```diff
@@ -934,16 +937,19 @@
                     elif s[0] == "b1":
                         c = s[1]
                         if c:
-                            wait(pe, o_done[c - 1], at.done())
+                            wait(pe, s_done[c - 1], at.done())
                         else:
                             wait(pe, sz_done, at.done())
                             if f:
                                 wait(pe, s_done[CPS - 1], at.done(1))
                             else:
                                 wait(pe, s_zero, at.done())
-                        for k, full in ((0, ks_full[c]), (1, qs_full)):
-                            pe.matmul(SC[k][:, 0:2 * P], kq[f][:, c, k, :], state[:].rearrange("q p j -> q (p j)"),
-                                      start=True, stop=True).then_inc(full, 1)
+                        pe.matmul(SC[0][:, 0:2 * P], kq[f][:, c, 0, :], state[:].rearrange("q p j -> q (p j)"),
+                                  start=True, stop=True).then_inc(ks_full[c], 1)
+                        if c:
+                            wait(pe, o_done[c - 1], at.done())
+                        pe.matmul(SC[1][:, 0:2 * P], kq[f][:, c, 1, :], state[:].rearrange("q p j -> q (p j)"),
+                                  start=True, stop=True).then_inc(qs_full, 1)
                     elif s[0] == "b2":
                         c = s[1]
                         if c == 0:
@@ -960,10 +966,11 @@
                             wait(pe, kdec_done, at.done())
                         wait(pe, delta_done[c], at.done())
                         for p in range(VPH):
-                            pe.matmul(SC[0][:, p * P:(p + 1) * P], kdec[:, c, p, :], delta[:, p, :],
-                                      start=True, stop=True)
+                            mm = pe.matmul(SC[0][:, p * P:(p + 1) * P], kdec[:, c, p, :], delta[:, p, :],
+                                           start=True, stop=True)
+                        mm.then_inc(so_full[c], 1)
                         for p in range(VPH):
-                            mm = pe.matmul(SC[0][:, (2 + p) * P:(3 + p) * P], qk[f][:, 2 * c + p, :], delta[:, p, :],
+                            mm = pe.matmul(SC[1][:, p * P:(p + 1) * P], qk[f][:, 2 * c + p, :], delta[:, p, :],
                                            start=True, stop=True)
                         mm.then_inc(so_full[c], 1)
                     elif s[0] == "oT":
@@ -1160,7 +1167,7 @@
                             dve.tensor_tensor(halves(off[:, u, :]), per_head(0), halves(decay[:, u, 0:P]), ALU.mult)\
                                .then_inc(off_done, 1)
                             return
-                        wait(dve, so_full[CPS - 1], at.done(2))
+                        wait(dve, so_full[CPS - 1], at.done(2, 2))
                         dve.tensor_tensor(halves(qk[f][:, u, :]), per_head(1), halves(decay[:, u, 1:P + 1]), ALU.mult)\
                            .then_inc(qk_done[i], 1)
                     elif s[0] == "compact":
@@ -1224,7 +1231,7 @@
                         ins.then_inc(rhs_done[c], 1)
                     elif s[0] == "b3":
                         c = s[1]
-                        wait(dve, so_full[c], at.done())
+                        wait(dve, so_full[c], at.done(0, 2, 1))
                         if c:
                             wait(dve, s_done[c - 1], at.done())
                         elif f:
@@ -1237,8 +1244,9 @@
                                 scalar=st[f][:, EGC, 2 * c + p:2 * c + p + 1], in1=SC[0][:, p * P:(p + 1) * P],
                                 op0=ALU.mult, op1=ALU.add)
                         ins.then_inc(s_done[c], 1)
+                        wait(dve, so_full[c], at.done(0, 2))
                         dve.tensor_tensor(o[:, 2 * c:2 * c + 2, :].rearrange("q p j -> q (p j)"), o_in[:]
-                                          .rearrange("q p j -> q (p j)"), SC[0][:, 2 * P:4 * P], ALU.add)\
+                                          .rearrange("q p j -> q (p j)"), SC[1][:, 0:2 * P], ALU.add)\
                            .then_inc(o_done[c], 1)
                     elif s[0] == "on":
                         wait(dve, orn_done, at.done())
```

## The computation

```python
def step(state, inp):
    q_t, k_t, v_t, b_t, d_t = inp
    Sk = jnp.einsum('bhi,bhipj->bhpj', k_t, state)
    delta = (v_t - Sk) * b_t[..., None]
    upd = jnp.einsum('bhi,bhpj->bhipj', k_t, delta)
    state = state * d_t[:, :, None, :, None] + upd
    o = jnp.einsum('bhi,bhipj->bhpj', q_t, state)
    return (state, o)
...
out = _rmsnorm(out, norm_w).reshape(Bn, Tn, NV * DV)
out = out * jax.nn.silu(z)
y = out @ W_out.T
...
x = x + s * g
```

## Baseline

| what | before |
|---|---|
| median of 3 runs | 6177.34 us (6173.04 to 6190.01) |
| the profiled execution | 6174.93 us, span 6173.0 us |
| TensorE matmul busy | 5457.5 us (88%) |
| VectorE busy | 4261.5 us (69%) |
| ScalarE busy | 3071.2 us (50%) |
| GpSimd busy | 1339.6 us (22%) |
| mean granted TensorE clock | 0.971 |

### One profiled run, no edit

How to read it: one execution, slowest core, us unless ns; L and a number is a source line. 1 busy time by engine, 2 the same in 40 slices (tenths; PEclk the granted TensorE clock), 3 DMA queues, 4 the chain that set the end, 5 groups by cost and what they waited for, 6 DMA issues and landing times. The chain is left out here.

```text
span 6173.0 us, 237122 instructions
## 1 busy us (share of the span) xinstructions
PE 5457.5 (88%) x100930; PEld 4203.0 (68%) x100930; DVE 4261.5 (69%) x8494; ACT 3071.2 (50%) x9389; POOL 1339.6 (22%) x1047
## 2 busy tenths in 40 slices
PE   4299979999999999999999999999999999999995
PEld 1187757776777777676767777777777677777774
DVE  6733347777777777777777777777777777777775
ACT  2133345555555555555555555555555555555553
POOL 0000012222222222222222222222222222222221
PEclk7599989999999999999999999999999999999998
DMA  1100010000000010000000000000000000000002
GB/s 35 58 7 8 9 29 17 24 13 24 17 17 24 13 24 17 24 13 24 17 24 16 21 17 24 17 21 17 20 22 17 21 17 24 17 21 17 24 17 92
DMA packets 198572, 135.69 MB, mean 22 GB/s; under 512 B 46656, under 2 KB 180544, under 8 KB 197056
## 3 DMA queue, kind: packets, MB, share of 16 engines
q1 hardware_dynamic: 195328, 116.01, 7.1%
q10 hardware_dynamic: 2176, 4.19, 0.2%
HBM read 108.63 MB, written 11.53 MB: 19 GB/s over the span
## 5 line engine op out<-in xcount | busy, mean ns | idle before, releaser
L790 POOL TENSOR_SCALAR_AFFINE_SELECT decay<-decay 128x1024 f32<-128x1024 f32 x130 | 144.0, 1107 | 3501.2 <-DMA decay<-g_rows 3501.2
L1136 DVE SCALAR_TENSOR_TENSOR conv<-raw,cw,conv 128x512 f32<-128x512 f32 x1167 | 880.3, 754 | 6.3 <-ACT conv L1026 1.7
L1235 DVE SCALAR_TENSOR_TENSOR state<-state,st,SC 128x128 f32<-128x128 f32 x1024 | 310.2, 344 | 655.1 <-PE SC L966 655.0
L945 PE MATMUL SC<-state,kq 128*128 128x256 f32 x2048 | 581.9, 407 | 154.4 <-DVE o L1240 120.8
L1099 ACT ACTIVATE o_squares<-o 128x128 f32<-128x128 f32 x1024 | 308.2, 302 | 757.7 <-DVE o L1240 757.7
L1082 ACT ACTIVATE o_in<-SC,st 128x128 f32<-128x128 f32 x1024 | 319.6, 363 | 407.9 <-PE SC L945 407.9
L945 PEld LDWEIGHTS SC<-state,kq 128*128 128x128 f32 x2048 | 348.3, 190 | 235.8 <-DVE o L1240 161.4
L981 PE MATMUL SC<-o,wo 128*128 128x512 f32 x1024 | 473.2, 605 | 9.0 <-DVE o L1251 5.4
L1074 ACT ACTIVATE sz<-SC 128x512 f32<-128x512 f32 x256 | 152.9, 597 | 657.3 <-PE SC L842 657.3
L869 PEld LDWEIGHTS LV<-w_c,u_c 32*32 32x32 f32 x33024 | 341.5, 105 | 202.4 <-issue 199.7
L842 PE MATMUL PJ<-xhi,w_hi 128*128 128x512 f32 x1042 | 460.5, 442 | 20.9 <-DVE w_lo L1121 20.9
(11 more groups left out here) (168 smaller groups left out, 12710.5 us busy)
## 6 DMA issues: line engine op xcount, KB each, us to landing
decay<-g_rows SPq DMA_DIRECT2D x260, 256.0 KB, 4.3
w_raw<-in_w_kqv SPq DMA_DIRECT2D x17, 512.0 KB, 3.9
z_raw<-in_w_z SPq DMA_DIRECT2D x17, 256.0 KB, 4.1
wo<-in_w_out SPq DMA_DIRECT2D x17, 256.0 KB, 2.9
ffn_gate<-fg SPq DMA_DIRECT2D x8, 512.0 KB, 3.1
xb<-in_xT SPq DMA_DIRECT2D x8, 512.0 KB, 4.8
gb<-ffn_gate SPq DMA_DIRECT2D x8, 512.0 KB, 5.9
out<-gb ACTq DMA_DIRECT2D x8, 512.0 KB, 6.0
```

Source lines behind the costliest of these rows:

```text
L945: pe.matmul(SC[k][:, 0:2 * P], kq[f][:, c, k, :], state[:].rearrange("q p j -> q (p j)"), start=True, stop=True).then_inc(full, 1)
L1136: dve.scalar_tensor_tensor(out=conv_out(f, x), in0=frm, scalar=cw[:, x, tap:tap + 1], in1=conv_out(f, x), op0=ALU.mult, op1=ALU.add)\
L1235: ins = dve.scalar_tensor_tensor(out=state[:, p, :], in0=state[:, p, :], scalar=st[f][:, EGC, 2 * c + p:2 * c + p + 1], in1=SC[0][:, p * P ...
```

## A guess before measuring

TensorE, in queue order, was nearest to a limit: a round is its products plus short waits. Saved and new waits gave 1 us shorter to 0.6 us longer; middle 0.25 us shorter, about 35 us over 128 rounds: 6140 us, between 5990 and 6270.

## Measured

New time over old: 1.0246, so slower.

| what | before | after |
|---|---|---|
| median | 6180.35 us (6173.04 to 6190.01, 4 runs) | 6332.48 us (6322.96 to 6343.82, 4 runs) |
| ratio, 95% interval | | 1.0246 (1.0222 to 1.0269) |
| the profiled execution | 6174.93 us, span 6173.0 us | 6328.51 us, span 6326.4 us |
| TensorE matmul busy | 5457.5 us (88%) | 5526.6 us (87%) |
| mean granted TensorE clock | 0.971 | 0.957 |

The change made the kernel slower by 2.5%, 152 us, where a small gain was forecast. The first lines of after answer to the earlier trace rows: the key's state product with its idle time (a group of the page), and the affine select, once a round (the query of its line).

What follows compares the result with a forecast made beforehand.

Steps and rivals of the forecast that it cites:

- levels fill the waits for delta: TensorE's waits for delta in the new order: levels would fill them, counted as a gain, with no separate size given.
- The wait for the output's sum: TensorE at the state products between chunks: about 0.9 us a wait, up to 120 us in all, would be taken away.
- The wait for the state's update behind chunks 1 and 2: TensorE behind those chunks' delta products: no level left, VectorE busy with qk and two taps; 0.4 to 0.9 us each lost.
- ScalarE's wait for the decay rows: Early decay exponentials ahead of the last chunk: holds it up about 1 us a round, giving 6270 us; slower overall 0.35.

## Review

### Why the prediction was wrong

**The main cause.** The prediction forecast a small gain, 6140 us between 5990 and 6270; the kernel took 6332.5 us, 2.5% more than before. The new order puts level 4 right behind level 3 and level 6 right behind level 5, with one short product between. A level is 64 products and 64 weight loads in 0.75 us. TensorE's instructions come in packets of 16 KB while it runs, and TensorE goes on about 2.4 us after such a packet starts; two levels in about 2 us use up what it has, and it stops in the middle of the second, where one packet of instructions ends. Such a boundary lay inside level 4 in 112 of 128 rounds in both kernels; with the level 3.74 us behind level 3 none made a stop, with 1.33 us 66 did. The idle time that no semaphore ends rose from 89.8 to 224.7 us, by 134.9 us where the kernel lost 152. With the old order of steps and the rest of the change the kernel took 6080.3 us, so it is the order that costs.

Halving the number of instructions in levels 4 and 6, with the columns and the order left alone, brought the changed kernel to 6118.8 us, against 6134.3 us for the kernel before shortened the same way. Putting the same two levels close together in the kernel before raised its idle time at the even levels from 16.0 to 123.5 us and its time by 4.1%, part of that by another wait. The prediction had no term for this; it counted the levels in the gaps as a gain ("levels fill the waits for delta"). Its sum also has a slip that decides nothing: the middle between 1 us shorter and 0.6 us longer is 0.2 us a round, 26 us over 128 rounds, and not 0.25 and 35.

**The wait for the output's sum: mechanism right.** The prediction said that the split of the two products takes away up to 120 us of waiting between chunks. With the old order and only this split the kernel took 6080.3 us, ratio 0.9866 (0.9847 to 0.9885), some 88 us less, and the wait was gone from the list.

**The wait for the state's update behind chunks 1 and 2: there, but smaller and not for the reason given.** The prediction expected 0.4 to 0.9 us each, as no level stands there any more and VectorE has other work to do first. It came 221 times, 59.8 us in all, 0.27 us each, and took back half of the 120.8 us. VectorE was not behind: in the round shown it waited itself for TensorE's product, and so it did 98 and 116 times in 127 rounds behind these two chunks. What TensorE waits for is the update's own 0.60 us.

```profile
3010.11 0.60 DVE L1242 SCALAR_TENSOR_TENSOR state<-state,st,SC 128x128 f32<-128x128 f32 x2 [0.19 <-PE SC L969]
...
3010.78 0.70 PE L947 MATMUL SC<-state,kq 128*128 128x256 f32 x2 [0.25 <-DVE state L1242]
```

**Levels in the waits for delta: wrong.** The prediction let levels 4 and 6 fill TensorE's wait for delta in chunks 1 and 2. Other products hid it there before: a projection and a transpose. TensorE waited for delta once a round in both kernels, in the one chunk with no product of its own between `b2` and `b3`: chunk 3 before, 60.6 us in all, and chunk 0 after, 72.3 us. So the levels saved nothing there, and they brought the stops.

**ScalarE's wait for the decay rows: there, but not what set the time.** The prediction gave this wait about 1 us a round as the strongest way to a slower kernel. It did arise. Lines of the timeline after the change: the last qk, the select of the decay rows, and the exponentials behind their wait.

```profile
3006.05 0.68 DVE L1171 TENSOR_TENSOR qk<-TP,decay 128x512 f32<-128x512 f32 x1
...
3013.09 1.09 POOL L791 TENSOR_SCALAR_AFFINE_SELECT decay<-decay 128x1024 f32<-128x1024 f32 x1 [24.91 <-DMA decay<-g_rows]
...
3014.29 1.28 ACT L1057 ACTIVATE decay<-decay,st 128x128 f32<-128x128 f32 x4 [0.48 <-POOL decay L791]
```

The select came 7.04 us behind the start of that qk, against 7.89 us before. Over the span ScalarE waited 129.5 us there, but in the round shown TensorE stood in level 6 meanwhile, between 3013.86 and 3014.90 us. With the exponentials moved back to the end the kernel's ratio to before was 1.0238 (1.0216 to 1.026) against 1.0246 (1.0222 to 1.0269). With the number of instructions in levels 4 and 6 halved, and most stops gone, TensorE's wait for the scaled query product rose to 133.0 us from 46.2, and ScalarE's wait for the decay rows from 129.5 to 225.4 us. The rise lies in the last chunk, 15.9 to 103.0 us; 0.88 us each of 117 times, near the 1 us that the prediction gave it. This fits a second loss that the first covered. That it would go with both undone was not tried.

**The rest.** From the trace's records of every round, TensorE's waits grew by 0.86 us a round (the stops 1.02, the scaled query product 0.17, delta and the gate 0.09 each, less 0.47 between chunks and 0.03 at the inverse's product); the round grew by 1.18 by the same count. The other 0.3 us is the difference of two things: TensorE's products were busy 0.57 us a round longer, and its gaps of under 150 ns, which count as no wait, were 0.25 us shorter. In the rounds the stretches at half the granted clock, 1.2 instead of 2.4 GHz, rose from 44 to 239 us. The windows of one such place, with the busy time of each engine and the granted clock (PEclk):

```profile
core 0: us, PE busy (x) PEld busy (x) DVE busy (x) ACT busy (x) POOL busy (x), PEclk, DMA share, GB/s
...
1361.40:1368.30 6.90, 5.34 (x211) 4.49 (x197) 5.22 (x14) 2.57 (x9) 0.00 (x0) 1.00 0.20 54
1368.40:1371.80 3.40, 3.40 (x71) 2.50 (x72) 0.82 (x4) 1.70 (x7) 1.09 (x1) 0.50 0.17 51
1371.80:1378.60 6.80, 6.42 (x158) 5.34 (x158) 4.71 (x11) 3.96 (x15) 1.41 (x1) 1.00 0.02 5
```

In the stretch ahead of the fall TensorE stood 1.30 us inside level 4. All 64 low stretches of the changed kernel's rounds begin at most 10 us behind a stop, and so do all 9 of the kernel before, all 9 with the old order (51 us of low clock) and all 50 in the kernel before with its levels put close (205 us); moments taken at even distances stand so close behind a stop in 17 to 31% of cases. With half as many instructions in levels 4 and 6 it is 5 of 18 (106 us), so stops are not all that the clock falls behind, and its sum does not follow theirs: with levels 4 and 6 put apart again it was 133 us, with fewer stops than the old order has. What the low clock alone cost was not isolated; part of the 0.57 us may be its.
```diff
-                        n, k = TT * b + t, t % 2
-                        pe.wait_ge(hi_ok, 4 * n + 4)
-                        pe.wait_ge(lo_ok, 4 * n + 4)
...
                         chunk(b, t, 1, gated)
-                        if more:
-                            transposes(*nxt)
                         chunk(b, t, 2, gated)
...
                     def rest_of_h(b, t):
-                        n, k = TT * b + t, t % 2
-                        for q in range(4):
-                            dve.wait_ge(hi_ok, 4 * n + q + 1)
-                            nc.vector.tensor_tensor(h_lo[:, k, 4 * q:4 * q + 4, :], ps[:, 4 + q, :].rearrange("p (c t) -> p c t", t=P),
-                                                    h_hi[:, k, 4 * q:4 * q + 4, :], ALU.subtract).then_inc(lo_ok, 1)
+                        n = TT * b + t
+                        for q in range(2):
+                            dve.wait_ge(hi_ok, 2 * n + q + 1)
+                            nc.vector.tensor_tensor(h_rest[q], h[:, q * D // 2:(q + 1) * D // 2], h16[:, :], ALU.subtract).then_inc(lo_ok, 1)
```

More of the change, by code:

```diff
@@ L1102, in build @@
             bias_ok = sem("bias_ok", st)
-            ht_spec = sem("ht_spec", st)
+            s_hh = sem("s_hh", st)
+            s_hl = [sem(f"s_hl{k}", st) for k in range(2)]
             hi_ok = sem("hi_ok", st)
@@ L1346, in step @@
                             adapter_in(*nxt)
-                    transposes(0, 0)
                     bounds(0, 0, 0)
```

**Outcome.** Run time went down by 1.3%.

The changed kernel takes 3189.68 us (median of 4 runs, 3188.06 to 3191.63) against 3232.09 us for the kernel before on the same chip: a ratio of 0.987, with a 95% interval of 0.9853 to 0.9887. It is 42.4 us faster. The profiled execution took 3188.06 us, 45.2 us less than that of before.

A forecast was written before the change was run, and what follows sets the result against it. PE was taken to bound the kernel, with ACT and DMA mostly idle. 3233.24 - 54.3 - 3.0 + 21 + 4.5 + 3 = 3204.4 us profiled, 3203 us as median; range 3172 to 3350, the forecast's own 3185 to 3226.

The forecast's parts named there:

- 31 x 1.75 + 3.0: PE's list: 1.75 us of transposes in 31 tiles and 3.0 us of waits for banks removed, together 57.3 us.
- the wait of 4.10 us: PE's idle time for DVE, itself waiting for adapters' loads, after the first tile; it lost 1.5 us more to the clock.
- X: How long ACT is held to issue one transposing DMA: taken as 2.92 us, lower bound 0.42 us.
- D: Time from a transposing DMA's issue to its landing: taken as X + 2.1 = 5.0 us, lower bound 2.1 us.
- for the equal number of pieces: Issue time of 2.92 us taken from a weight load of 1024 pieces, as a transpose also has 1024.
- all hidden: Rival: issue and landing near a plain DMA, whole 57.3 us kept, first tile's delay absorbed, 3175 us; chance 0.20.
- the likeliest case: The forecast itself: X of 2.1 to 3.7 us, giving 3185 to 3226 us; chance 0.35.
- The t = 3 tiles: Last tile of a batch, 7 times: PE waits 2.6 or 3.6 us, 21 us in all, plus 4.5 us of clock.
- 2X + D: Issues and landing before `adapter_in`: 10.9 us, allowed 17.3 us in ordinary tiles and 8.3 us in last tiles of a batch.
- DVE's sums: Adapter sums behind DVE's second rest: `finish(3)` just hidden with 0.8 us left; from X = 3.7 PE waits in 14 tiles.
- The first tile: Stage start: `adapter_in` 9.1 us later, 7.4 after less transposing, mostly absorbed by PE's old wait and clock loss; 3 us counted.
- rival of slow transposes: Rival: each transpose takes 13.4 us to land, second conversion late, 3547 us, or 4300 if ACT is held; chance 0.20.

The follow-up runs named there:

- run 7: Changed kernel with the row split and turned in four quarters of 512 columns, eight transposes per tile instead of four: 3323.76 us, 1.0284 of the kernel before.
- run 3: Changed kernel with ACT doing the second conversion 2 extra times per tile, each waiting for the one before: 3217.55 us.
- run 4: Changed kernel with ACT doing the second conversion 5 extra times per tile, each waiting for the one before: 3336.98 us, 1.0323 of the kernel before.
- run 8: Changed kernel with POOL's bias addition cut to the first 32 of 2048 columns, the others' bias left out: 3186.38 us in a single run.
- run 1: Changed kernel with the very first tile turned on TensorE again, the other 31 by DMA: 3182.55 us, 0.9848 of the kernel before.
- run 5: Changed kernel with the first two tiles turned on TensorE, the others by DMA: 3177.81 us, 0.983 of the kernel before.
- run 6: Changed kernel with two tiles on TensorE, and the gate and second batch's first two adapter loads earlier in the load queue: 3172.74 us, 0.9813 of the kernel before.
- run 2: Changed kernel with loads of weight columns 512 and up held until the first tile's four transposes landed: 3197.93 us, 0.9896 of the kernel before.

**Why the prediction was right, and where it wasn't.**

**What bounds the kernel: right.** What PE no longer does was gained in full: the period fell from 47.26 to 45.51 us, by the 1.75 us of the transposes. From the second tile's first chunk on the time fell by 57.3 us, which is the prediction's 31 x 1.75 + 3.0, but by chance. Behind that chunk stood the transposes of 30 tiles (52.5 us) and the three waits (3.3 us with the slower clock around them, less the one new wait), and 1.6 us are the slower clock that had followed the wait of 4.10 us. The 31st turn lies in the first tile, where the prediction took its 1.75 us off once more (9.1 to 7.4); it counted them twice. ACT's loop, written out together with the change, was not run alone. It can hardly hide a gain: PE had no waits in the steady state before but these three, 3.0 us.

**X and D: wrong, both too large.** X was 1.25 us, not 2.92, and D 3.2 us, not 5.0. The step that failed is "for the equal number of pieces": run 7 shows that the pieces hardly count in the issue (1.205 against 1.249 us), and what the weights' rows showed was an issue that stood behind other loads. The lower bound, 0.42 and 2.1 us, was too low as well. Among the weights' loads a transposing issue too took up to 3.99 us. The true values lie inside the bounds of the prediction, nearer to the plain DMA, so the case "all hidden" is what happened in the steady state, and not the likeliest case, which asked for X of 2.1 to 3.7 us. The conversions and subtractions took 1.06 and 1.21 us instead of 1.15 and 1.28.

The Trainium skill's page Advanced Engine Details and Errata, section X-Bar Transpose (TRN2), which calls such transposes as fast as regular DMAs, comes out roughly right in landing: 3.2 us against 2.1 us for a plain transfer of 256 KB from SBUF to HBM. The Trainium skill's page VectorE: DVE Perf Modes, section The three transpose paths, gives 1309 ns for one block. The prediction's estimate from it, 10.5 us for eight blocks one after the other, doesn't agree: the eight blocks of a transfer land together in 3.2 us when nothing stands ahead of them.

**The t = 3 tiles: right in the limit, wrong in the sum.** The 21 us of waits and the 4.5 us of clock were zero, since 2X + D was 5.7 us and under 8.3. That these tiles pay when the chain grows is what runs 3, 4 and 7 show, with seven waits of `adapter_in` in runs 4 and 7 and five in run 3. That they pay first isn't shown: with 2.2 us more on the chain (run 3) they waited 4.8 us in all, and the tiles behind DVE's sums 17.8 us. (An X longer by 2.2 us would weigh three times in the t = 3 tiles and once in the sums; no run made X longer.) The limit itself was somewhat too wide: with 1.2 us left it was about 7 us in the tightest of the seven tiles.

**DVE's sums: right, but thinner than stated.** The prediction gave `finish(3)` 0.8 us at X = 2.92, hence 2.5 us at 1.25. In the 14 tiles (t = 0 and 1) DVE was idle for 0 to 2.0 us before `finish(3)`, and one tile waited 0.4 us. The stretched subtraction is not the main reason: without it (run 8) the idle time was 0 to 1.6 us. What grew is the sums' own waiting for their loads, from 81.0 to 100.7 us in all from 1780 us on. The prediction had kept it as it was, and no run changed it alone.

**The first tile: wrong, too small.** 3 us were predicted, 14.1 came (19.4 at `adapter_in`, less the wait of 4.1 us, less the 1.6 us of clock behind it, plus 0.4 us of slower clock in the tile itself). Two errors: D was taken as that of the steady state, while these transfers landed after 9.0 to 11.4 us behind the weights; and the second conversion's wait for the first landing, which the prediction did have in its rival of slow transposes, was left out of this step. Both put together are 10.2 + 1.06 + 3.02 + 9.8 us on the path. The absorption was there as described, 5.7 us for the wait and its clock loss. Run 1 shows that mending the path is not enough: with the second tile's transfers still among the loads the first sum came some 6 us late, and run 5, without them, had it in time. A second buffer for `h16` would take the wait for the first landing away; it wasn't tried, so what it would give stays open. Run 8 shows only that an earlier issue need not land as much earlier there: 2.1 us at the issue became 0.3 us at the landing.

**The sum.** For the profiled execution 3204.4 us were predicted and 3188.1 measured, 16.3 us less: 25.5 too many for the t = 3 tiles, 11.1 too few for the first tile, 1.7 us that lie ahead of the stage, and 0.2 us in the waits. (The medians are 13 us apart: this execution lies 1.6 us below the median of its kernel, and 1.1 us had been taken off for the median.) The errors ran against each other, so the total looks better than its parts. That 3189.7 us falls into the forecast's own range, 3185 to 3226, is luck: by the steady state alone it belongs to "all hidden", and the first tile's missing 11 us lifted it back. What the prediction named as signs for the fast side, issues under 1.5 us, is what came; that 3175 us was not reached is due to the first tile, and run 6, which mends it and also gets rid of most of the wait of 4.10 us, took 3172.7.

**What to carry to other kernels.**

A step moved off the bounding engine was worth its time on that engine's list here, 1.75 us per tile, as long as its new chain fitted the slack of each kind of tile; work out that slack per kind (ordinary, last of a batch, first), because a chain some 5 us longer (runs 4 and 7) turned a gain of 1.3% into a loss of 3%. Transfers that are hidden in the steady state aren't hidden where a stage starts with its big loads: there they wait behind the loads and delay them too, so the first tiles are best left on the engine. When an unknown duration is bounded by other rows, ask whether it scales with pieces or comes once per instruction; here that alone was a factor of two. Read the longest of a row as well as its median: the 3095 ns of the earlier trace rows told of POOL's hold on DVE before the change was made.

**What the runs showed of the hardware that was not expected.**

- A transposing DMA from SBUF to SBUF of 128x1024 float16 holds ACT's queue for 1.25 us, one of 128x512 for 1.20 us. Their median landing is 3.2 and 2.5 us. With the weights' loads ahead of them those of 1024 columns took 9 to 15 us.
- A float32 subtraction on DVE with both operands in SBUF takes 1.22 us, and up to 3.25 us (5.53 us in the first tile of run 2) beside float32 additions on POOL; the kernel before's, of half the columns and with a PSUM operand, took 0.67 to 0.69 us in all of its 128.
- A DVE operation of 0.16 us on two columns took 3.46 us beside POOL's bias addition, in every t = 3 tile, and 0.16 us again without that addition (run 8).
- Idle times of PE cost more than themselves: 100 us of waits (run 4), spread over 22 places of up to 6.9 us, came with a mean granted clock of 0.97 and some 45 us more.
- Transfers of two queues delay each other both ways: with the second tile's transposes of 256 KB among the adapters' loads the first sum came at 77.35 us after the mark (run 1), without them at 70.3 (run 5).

━━━━━━

▸ **Required action**
Considering only the material above, set down every line from the one with "- X: How long" to the one with "- DVE's sums: Adapter", inclusive, exactly as written.

▸ **Result for this task**
- X: How long ACT is held to issue one transposing DMA: taken as 2.92 us, lower bound 0.42 us.
- D: Time from a transposing DMA's issue to its landing: taken as X + 2.1 = 5.0 us, lower bound 2.1 us.
- for the equal number of pieces: Issue time of 2.92 us taken from a weight load of 1024 pieces, as a transpose also has 1024.
- all hidden: Rival: issue and landing near a plain DMA, whole 57.3 us kept, first tile's delay absorbed, 3175 us; chance 0.20.
- the likeliest case: The forecast itself: X of 2.1 to 3.7 us, giving 3185 to 3226 us; chance 0.35.
- The t = 3 tiles: Last tile of a batch, 7 times: PE waits 2.6 or 3.6 us, 21 us in all, plus 4.5 us of clock.
- 2X + D: Issues and landing before `adapter_in`: 10.9 us, allowed 17.3 us in ordinary tiles and 8.3 us in last tiles of a batch.
- DVE's sums: Adapter sums behind DVE's second rest: `finish(3)` just hidden with 0.8 us left; from X = 3.7 PE waits in 14 tiles.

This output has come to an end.